RECORDS FOR THIS TASK: Begin
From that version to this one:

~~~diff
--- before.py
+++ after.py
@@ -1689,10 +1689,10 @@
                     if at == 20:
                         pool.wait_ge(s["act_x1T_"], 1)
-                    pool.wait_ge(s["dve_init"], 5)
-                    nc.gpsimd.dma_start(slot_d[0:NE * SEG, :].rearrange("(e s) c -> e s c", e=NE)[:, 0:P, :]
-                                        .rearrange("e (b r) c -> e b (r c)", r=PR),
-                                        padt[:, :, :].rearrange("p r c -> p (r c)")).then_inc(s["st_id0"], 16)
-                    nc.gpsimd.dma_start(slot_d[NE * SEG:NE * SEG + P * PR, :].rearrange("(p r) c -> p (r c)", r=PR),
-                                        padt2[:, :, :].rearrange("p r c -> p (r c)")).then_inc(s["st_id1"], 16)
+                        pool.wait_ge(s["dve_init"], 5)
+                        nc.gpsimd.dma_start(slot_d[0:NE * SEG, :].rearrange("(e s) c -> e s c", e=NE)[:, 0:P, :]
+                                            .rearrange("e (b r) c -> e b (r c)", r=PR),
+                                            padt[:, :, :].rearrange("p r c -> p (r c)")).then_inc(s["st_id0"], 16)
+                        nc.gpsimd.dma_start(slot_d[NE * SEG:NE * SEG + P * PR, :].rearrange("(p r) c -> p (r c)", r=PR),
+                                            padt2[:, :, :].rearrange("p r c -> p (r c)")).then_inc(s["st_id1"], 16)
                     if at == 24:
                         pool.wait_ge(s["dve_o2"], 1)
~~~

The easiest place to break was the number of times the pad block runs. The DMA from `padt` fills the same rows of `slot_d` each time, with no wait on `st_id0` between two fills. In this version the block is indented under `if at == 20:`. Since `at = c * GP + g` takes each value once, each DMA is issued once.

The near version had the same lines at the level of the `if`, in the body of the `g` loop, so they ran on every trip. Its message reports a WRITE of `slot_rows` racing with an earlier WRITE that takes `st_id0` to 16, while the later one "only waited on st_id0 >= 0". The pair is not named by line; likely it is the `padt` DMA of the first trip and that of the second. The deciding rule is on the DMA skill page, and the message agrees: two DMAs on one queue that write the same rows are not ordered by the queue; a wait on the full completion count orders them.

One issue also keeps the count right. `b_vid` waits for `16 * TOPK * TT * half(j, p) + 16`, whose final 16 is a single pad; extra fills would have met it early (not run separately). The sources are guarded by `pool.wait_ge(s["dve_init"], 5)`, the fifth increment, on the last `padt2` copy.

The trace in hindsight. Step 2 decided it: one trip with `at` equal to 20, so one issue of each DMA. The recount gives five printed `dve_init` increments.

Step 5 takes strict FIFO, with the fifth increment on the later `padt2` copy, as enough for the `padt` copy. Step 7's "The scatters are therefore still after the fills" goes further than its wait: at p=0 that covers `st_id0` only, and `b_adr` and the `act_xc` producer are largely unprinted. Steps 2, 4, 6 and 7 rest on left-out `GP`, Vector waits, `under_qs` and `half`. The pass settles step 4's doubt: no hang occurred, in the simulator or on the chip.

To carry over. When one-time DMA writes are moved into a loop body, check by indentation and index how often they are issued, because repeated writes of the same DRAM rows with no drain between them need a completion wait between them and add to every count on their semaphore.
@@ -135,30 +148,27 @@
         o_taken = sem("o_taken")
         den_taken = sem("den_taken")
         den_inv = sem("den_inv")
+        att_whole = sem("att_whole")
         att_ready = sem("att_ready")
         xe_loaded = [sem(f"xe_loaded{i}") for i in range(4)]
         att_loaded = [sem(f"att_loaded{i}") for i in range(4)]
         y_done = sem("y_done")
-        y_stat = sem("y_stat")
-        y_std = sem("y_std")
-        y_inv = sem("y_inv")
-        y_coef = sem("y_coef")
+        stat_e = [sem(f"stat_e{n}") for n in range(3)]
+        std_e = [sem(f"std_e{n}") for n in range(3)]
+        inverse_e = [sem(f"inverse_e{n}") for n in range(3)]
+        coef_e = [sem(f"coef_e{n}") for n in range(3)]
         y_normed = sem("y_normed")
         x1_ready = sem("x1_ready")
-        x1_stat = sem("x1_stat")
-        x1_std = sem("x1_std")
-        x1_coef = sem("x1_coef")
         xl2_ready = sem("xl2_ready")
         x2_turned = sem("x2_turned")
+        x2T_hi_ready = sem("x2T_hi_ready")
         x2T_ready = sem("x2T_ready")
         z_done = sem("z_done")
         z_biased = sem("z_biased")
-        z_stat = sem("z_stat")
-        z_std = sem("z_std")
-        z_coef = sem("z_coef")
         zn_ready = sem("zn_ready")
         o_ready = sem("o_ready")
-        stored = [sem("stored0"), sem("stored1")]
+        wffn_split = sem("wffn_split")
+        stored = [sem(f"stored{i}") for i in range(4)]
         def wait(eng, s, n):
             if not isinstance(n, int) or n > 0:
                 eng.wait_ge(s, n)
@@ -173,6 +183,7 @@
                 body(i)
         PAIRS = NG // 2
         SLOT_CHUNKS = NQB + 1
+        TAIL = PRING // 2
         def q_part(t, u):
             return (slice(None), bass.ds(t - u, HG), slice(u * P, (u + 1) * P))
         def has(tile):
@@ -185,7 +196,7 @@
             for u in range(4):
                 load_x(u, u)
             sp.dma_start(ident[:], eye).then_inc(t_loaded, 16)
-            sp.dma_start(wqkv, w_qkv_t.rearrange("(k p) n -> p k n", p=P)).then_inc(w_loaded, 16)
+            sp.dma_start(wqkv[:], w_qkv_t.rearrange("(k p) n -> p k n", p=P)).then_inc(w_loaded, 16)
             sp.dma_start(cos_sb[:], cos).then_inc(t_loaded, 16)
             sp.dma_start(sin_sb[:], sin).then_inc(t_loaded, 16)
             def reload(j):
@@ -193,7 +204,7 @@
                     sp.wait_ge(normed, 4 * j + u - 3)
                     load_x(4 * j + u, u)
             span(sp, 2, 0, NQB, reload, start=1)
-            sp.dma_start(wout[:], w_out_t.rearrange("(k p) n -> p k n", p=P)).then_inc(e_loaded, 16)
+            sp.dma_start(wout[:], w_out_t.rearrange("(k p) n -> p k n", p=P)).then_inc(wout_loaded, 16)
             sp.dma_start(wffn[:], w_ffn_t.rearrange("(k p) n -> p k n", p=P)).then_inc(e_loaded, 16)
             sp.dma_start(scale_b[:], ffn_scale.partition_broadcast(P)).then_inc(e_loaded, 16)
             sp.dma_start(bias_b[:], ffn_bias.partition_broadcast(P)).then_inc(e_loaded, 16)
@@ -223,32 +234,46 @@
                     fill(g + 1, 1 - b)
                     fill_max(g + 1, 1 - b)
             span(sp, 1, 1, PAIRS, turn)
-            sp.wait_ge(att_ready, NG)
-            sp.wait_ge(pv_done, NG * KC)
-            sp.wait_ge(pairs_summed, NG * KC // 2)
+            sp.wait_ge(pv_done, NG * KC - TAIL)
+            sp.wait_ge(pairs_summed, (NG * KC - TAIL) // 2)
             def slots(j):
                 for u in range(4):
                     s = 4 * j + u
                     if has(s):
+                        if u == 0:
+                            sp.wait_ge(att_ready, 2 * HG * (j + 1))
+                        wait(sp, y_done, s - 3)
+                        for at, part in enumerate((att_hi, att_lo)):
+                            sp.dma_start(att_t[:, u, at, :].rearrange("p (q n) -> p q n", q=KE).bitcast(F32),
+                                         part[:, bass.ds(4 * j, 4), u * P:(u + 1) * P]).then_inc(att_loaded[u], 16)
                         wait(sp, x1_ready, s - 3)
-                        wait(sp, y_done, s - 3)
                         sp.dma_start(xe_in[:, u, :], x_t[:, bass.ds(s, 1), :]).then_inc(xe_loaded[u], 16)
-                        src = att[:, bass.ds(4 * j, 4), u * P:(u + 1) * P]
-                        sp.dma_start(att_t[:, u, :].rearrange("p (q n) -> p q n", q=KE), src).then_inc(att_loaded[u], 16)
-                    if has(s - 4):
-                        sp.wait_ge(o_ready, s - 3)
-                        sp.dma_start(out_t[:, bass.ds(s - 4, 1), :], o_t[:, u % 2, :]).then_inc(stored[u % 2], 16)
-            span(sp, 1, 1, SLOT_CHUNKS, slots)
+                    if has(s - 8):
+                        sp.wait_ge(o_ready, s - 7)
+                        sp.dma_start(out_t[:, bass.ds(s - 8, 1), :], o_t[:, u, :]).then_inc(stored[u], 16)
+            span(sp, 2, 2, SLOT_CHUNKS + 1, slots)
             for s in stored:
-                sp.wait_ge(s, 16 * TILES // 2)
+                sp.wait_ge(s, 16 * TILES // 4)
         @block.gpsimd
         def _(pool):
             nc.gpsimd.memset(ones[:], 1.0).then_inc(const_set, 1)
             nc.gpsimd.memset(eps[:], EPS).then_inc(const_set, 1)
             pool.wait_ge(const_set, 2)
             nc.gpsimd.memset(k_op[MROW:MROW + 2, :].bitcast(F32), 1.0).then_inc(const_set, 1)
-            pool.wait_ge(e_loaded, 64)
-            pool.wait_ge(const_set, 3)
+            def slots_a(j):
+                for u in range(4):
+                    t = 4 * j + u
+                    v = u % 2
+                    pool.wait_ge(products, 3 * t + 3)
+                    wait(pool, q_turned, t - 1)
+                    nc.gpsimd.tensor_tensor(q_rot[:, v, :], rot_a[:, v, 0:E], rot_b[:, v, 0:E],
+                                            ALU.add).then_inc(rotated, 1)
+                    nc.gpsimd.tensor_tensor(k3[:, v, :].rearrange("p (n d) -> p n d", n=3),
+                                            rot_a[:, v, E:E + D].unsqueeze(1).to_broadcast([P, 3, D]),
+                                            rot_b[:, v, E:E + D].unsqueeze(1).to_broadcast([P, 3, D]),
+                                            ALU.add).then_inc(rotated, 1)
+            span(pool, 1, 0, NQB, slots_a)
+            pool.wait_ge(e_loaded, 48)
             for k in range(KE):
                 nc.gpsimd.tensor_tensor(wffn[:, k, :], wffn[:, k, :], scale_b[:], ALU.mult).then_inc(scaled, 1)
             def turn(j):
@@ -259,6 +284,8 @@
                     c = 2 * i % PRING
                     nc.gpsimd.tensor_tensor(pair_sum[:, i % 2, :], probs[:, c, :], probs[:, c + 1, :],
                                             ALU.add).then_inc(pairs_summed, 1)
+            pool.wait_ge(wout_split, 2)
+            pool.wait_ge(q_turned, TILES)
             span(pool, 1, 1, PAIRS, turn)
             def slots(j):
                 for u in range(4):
RECORDS FOR THIS TASK: End
EXERCISE -
Lines of the listing that contain the word "copy" are to be counted; report only their number.

EXERCISE OUTPUT -
2